#### [Exercise prompt]
Lines with the word "tags" in them must be copied from the records below.

#### [The data]
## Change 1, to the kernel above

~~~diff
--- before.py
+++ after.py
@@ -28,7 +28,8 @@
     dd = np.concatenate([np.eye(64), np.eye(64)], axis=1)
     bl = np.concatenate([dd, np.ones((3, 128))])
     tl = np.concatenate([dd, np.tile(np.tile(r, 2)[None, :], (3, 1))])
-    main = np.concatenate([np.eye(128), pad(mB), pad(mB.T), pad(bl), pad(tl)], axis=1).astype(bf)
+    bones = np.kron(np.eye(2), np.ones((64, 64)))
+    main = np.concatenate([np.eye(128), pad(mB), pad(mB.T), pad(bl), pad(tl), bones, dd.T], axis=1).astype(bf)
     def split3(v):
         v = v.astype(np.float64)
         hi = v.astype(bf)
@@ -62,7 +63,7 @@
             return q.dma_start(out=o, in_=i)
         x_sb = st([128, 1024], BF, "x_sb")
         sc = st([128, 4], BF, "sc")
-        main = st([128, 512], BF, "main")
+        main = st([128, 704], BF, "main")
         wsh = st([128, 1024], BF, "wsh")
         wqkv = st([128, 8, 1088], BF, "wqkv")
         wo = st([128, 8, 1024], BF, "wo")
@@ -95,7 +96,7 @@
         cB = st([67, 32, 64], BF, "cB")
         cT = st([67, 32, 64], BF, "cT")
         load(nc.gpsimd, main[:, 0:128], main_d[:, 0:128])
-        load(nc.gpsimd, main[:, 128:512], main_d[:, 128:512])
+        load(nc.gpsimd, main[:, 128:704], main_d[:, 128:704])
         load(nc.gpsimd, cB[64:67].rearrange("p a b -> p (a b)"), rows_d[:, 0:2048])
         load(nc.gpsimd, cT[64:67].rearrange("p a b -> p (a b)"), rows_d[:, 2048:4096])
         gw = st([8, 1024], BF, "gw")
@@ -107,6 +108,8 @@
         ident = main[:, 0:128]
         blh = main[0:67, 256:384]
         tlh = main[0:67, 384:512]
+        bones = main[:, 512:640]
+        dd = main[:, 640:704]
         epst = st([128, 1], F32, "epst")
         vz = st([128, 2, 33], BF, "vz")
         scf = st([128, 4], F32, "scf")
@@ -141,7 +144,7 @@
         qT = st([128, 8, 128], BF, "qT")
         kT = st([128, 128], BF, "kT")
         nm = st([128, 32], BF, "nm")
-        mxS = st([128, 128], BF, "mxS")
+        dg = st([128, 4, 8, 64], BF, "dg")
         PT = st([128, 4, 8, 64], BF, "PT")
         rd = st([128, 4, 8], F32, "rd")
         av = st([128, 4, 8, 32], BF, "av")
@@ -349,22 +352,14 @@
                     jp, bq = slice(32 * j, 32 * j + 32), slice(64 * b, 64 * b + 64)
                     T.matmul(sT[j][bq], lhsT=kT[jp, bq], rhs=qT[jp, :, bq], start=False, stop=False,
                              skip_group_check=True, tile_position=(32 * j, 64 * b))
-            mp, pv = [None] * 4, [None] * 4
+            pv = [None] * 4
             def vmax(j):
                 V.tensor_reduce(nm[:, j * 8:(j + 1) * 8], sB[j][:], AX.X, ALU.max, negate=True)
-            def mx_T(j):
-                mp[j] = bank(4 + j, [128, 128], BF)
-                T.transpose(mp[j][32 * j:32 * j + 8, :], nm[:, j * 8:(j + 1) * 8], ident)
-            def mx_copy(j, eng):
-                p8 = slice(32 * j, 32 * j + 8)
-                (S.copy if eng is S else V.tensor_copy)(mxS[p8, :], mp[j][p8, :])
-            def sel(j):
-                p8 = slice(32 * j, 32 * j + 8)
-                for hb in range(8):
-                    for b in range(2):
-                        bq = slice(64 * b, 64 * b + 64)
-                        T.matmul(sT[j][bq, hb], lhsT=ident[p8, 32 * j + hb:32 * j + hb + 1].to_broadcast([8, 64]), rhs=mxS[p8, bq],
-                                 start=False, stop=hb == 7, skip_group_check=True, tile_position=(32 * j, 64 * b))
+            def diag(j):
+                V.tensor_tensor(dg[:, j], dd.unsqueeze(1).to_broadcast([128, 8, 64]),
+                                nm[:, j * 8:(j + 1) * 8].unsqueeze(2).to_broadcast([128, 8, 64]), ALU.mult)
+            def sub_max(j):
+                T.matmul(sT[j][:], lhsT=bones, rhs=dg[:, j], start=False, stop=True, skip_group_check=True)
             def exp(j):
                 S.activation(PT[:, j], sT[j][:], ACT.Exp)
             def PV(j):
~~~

--

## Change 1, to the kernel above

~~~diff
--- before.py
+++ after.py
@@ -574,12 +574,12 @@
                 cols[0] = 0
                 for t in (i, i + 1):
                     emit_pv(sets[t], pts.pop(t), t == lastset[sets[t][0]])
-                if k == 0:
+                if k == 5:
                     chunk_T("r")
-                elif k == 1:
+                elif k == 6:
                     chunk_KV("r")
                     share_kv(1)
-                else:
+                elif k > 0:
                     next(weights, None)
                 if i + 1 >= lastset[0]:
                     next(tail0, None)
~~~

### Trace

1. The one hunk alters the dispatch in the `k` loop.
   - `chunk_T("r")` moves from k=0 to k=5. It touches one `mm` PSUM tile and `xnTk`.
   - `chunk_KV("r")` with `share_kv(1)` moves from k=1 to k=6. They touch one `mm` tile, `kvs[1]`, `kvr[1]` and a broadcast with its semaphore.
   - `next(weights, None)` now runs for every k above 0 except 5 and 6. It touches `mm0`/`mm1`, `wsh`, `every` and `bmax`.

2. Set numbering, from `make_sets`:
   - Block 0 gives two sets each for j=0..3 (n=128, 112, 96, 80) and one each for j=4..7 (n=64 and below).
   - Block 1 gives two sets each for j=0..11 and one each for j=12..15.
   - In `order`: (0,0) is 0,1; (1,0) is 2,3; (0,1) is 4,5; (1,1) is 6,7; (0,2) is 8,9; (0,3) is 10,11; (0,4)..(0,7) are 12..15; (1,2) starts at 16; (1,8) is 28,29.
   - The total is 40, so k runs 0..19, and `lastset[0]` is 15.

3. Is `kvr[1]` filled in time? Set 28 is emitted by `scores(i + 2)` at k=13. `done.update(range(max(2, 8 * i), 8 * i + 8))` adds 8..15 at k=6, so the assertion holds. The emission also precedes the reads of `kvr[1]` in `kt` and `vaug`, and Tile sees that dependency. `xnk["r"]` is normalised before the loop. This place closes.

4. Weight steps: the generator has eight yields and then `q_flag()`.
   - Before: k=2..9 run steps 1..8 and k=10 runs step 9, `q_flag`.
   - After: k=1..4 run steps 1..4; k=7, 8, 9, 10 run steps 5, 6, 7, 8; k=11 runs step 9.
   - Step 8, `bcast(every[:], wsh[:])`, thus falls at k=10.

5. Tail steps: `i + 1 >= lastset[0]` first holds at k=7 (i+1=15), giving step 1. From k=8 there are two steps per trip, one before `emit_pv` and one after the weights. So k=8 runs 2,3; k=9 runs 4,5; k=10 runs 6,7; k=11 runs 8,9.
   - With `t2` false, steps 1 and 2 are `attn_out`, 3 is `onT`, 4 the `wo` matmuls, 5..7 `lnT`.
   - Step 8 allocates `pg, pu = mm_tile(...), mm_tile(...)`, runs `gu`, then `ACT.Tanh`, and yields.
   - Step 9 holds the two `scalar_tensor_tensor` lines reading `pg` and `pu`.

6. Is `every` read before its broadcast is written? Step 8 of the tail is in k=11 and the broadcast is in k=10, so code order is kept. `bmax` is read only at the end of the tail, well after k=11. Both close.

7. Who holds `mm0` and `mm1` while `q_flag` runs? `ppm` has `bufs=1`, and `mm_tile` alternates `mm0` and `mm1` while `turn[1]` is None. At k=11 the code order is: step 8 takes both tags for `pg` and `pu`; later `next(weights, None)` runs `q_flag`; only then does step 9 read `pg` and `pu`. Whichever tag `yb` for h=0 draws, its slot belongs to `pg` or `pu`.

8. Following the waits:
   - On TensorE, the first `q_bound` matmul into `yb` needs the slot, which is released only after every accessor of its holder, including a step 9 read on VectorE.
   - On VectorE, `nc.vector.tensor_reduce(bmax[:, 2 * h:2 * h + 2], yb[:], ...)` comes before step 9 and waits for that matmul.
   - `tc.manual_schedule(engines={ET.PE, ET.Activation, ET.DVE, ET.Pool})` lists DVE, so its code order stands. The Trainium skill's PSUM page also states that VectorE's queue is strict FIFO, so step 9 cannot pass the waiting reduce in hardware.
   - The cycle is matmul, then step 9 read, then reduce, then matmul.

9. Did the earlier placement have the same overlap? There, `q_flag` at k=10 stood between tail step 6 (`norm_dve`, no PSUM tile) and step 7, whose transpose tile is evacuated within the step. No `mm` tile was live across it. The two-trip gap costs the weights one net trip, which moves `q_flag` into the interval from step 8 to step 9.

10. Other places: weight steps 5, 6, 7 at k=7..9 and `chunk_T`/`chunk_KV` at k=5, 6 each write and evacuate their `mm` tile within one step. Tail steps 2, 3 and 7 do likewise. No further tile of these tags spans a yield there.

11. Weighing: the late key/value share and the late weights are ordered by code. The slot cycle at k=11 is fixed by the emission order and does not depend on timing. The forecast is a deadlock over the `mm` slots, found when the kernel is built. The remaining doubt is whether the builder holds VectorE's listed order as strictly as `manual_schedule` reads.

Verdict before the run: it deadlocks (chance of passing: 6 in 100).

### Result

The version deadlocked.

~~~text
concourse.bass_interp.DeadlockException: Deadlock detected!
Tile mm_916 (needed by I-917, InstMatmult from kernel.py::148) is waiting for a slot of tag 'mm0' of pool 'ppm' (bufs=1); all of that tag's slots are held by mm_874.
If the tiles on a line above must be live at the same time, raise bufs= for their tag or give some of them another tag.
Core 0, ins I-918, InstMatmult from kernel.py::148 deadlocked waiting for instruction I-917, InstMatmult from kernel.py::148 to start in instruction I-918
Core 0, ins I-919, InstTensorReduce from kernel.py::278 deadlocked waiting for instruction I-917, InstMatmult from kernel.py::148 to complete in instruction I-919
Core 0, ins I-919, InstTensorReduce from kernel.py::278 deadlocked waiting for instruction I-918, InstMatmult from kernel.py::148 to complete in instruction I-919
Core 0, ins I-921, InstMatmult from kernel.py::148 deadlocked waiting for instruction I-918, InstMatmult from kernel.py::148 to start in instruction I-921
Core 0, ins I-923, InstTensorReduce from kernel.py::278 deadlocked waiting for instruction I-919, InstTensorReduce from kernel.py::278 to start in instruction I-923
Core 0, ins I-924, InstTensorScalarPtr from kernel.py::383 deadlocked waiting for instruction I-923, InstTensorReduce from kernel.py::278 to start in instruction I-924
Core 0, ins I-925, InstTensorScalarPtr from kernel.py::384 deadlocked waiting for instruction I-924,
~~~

#### [Answer section]
7. Who holds `mm0` and `mm1` while `q_flag` runs? `ppm` has `bufs=1`, and `mm_tile` alternates `mm0` and `mm1` while `turn[1]` is None. At k=11 the code order is: step 8 takes both tags for `pg` and `pu`; later `next(weights, None)` runs `q_flag`; only then does step 9 read `pg` and `pu`. Whichever tag `yb` for h=0 draws, its slot belongs to `pg` or `pu`.
10. Other places: weight steps 5, 6, 7 at k=7..9 and `chunk_T`/`chunk_KV` at k=5, 6 each write and evacuate their `mm` tile within one step. Tail steps 2, 3 and 7 do likewise. No further tile of these tags spans a yield there.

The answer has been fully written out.